* [PROVIDED INFORMATION]:
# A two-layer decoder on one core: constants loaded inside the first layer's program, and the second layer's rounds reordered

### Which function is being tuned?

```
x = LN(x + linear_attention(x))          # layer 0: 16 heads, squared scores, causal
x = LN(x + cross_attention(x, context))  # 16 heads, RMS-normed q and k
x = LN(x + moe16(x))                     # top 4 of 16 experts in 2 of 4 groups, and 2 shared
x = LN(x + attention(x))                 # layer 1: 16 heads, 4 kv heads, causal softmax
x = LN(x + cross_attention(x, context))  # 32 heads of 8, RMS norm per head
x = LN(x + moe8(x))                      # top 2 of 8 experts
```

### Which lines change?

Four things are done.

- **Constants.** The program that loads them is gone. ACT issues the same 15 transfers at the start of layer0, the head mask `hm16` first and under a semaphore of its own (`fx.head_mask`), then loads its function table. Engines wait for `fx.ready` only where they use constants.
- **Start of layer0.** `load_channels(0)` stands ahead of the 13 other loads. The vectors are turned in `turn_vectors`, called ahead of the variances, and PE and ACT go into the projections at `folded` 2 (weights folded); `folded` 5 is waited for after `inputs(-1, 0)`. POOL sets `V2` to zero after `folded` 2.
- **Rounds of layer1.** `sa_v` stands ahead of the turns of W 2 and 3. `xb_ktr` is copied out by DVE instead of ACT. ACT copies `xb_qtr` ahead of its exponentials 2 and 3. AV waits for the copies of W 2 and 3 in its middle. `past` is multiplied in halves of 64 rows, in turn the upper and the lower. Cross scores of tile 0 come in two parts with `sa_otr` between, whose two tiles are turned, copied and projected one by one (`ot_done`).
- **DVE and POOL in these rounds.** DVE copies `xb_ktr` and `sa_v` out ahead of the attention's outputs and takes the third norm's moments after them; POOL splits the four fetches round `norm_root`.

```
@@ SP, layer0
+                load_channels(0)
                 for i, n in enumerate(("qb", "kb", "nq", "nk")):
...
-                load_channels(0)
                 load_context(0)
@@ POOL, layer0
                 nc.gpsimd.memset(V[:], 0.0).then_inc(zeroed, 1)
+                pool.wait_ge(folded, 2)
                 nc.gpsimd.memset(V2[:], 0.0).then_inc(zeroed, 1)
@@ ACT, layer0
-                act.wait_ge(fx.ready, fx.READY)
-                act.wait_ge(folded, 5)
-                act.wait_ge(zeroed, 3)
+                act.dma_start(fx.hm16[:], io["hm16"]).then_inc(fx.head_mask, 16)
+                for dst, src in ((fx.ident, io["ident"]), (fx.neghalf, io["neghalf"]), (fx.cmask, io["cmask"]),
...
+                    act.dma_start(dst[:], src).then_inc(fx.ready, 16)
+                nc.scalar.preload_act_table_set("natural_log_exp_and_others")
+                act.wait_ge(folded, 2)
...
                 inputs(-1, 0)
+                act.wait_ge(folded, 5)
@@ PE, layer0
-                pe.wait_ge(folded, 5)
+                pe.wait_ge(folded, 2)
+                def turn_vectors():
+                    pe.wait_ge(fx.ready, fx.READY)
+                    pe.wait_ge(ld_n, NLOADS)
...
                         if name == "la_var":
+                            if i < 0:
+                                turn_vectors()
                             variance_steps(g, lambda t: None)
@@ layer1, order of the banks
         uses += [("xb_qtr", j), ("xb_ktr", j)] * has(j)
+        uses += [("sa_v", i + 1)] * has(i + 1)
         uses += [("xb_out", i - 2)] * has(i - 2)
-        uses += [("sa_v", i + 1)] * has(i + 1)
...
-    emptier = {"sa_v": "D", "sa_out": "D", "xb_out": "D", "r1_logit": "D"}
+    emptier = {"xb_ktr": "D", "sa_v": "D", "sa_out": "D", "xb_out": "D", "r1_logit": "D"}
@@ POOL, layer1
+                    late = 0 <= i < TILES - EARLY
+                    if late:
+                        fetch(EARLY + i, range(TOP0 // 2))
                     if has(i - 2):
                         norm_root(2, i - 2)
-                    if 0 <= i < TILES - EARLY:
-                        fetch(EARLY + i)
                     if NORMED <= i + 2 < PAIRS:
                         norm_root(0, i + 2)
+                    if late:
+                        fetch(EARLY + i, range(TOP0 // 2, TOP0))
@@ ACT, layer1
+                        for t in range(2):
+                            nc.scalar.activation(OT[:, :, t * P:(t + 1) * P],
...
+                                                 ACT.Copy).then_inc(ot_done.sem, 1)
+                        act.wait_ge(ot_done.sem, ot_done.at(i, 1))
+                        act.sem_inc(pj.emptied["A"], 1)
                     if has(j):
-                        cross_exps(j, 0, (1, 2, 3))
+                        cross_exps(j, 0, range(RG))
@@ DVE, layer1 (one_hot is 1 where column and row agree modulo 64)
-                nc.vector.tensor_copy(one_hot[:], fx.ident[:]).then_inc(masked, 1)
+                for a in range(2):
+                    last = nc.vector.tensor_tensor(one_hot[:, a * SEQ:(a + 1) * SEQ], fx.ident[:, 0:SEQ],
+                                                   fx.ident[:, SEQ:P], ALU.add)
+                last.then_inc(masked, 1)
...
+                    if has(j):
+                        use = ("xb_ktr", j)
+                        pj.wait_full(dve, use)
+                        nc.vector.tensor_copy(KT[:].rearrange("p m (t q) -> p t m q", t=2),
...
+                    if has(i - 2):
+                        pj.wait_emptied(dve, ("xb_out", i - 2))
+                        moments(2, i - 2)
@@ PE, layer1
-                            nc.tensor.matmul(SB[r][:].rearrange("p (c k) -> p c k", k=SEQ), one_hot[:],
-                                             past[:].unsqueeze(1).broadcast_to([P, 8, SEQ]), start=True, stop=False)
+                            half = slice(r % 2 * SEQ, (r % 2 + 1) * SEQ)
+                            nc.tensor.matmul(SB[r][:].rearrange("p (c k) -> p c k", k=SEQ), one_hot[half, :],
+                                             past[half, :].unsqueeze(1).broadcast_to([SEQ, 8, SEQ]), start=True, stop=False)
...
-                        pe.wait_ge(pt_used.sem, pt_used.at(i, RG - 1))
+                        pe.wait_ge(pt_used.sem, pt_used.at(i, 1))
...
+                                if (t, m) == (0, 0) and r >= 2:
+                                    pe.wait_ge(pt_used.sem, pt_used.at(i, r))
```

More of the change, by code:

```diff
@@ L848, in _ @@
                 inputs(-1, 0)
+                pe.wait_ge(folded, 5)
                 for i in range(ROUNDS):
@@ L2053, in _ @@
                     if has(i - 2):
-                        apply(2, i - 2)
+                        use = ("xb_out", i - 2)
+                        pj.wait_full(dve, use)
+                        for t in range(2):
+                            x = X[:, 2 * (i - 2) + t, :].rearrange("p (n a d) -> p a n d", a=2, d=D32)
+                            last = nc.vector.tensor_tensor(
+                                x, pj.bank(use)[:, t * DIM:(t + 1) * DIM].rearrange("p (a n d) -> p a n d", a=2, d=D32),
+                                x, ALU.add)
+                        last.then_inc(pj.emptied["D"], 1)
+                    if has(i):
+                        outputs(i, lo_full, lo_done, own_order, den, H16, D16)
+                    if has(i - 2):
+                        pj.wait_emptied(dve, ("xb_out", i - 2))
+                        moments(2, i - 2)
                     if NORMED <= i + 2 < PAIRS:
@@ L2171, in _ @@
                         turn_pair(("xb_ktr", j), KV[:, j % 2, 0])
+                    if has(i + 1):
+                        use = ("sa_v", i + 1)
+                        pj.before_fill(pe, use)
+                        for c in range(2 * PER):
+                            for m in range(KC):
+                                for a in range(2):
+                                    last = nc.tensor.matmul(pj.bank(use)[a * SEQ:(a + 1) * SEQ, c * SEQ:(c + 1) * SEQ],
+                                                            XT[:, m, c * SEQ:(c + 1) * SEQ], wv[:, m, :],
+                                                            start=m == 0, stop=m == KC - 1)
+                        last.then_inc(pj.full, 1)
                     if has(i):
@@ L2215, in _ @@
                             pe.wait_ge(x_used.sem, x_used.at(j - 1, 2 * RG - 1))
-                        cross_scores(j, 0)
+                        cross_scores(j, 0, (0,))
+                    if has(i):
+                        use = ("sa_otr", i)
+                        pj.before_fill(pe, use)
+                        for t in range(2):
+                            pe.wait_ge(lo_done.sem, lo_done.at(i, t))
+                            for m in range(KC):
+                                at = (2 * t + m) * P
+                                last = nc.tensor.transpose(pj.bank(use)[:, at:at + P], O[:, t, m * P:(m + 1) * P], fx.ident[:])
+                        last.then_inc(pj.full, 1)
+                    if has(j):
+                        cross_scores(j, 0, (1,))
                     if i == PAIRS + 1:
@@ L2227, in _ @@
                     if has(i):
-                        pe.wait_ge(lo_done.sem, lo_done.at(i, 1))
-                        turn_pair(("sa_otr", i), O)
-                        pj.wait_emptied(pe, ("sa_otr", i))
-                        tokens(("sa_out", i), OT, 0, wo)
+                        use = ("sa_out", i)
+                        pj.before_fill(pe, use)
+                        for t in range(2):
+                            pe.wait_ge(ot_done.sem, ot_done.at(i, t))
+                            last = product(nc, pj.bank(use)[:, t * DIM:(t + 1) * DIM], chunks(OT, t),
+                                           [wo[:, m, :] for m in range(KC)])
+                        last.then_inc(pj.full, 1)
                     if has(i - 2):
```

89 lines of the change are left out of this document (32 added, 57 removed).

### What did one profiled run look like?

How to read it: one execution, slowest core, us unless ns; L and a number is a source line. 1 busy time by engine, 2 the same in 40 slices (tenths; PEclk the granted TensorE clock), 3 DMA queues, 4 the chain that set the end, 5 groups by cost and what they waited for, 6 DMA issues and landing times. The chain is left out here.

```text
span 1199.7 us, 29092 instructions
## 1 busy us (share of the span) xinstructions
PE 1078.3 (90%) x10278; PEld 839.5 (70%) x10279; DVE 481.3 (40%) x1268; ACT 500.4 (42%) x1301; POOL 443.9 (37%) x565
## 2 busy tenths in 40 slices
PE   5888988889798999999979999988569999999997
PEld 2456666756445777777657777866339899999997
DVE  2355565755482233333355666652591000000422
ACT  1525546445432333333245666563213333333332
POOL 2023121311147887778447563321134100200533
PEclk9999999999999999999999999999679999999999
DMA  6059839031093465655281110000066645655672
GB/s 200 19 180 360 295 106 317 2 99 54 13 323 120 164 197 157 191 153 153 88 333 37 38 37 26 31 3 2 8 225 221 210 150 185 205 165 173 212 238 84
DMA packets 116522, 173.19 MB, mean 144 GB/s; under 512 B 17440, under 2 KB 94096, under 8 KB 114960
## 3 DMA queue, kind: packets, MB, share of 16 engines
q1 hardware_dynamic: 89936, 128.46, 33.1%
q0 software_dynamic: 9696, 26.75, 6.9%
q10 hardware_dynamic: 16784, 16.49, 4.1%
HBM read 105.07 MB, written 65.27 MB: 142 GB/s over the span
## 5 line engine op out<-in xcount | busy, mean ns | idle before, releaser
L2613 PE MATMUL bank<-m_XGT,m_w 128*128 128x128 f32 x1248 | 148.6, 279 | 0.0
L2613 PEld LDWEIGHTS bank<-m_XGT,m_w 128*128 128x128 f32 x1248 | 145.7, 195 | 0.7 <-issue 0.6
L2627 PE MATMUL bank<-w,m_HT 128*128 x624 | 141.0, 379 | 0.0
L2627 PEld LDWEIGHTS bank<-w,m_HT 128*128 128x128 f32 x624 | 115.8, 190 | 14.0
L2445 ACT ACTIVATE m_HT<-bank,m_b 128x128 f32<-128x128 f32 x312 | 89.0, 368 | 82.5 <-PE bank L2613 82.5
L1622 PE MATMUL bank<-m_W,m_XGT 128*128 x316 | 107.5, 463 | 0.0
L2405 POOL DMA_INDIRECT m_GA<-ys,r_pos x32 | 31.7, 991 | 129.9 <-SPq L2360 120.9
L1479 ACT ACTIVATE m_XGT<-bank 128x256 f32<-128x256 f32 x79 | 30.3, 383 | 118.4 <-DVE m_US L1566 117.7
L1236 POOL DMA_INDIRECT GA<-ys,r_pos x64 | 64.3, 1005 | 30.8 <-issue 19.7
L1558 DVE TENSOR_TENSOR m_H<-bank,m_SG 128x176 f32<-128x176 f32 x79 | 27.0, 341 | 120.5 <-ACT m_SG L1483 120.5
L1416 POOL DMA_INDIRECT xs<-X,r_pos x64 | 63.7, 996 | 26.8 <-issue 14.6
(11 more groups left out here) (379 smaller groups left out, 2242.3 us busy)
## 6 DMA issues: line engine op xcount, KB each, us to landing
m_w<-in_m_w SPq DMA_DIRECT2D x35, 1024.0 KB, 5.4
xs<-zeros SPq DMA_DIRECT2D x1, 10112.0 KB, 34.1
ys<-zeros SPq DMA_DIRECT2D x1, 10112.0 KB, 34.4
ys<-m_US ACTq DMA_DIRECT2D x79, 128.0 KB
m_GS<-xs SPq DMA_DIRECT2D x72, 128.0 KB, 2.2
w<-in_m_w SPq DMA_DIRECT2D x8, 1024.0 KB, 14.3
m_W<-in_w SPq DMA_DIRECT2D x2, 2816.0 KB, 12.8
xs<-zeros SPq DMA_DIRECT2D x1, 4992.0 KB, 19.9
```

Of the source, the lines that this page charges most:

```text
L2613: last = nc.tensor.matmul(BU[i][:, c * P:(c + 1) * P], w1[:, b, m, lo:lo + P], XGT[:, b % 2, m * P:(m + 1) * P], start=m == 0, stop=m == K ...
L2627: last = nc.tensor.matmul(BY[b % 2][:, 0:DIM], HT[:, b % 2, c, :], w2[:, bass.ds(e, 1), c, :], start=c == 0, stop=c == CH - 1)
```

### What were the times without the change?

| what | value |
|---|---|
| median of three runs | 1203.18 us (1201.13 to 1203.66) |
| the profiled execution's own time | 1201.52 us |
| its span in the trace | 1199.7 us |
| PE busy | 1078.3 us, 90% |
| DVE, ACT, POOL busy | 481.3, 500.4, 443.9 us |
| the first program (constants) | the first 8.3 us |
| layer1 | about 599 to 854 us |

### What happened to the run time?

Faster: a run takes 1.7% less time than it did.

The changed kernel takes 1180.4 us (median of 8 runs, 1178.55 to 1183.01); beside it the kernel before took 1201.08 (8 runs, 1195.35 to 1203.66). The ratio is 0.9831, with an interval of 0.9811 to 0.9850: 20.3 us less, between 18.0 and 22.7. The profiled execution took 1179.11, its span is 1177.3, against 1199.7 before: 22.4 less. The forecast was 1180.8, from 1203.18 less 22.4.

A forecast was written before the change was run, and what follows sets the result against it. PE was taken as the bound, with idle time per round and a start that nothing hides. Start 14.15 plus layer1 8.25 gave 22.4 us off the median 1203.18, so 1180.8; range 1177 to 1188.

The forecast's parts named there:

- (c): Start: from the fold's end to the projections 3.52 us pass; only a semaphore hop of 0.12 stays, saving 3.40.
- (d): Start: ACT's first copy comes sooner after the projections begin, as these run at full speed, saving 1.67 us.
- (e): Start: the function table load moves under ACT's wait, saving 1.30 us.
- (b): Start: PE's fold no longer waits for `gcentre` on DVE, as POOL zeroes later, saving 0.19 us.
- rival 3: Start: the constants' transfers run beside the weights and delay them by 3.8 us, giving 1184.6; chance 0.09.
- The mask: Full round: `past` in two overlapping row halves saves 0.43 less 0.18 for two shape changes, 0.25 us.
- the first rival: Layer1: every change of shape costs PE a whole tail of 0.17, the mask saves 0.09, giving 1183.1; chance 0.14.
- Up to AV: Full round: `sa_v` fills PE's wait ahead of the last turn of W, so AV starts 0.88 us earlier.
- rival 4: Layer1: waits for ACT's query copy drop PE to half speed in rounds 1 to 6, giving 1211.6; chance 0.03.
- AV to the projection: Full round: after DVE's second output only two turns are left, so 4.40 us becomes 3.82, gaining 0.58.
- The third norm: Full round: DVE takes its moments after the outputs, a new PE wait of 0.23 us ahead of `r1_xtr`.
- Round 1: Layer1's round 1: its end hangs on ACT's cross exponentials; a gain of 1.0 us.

* * *

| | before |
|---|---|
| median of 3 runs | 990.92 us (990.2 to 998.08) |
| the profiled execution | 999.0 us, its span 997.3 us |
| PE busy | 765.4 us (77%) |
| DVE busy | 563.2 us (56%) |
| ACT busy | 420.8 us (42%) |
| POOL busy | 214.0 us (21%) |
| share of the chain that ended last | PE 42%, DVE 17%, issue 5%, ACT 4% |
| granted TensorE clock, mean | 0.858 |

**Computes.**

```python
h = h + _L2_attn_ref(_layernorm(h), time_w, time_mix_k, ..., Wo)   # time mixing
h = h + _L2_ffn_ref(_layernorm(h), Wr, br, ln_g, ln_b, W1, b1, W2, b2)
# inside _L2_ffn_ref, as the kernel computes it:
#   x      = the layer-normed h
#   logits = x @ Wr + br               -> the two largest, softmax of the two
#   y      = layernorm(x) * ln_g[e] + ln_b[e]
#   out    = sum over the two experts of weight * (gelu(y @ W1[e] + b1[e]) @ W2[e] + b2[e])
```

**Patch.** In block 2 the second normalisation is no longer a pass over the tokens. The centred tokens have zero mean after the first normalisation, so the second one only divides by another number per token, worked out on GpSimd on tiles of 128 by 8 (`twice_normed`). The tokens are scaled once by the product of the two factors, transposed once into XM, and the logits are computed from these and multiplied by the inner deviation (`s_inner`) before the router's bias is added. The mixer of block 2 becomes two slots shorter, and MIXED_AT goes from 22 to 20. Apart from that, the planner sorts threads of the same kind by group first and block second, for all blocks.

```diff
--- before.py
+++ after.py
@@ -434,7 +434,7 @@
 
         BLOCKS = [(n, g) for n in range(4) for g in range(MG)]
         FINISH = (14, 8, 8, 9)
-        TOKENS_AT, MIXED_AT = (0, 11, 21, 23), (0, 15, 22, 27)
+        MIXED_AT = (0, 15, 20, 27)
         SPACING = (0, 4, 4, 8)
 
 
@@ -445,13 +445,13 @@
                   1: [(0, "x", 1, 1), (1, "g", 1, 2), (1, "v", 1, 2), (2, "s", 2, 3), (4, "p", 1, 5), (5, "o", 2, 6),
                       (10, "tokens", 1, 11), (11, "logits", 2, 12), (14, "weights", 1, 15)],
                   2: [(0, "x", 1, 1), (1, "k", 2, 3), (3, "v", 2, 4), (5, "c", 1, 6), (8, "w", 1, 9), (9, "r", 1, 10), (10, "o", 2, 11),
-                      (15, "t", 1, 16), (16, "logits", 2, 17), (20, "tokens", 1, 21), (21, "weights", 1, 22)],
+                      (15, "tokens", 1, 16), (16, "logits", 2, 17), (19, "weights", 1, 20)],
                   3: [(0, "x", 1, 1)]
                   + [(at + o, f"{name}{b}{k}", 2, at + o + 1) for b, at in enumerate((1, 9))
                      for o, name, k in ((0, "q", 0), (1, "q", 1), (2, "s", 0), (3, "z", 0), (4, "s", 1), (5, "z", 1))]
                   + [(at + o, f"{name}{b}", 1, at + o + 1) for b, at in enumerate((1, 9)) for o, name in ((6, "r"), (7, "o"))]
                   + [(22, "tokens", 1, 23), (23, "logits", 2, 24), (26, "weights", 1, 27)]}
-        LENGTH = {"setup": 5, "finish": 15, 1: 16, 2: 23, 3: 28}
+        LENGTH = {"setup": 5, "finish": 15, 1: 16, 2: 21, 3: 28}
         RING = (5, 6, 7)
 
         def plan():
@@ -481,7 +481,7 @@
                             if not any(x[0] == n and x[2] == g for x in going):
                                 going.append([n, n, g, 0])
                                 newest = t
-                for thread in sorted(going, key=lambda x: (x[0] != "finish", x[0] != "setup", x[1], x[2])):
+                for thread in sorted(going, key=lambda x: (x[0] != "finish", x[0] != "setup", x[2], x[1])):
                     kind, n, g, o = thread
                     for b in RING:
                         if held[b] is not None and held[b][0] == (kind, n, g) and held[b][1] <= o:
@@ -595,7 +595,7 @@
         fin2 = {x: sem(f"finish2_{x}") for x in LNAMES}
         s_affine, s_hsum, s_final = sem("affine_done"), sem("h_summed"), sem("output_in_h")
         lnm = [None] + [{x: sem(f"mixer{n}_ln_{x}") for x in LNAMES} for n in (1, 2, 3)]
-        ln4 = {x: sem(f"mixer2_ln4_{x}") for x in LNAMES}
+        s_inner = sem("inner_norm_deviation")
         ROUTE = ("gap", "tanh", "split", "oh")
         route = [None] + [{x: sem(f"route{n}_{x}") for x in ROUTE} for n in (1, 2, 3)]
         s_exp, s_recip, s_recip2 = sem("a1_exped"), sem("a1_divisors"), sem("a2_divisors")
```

--

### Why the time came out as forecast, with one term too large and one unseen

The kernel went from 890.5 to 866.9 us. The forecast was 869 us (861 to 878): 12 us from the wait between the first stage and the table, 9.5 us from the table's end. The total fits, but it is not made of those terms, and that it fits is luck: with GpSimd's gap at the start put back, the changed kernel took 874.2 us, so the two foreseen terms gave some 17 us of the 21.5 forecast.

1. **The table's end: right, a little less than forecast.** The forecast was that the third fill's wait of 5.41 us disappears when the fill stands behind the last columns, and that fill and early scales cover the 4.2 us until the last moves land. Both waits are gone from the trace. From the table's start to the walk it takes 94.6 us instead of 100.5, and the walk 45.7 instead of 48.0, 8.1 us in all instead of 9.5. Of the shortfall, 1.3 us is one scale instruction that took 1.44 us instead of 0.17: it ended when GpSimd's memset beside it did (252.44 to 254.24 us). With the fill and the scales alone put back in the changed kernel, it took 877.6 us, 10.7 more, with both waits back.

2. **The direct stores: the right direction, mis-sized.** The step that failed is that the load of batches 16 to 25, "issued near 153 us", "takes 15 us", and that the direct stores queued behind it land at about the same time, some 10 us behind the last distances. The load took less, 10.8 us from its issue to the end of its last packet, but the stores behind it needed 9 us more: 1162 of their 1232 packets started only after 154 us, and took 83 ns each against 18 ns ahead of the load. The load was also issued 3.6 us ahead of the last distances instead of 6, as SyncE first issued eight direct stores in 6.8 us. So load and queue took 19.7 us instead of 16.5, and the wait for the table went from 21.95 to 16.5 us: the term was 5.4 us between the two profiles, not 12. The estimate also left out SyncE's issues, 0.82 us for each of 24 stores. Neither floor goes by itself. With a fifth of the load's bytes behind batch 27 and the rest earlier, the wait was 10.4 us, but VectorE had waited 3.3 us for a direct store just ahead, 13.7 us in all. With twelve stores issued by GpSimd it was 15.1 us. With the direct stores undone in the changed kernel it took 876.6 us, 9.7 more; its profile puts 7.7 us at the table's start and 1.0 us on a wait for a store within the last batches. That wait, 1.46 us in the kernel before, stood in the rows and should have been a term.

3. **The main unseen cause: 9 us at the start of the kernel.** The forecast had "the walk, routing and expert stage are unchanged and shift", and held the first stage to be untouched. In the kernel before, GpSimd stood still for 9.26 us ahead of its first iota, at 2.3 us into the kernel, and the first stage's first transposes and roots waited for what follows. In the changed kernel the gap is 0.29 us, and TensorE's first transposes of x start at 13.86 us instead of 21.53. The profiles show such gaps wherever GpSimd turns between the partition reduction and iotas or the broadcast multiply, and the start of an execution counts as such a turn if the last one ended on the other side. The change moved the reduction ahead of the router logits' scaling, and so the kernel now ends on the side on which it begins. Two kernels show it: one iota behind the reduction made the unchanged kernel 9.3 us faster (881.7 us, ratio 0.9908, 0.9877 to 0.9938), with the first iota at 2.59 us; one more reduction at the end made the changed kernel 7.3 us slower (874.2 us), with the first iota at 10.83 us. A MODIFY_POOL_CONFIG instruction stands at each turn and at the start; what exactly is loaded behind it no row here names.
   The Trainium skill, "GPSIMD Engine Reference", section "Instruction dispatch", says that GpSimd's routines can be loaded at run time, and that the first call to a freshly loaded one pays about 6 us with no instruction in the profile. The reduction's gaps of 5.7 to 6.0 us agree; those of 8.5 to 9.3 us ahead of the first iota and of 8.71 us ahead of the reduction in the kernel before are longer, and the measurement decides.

* [YOUR ASSIGNMENT]: Set down, unchanged, only those lines above that fall between the line with "- (d): Start: ACT's" and the line with "- rival 4: Layer1: waits", the two end lines included.

* [ANSWER TO THIS PROBLEM]:
- (d): Start: ACT's first copy comes sooner after the projections begin, as these run at full speed, saving 1.67 us.
- (e): Start: the function table load moves under ACT's wait, saving 1.30 us.
- (b): Start: PE's fold no longer waits for `gcentre` on DVE, as POOL zeroes later, saving 0.19 us.
- rival 3: Start: the constants' transfers run beside the weights and delay them by 3.8 us, giving 1184.6; chance 0.09.
- The mask: Full round: `past` in two overlapping row halves saves 0.43 less 0.18 for two shape changes, 0.25 us.
- the first rival: Layer1: every change of shape costs PE a whole tail of 0.17, the mask saves 0.09, giving 1183.1; chance 0.14.
- Up to AV: Full round: `sa_v` fills PE's wait ahead of the last turn of W, so AV starts 0.88 us earlier.
- rival 4: Layer1: waits for ACT's query copy drop PE to half speed in rounds 1 to 6, giving 1211.6; chance 0.03.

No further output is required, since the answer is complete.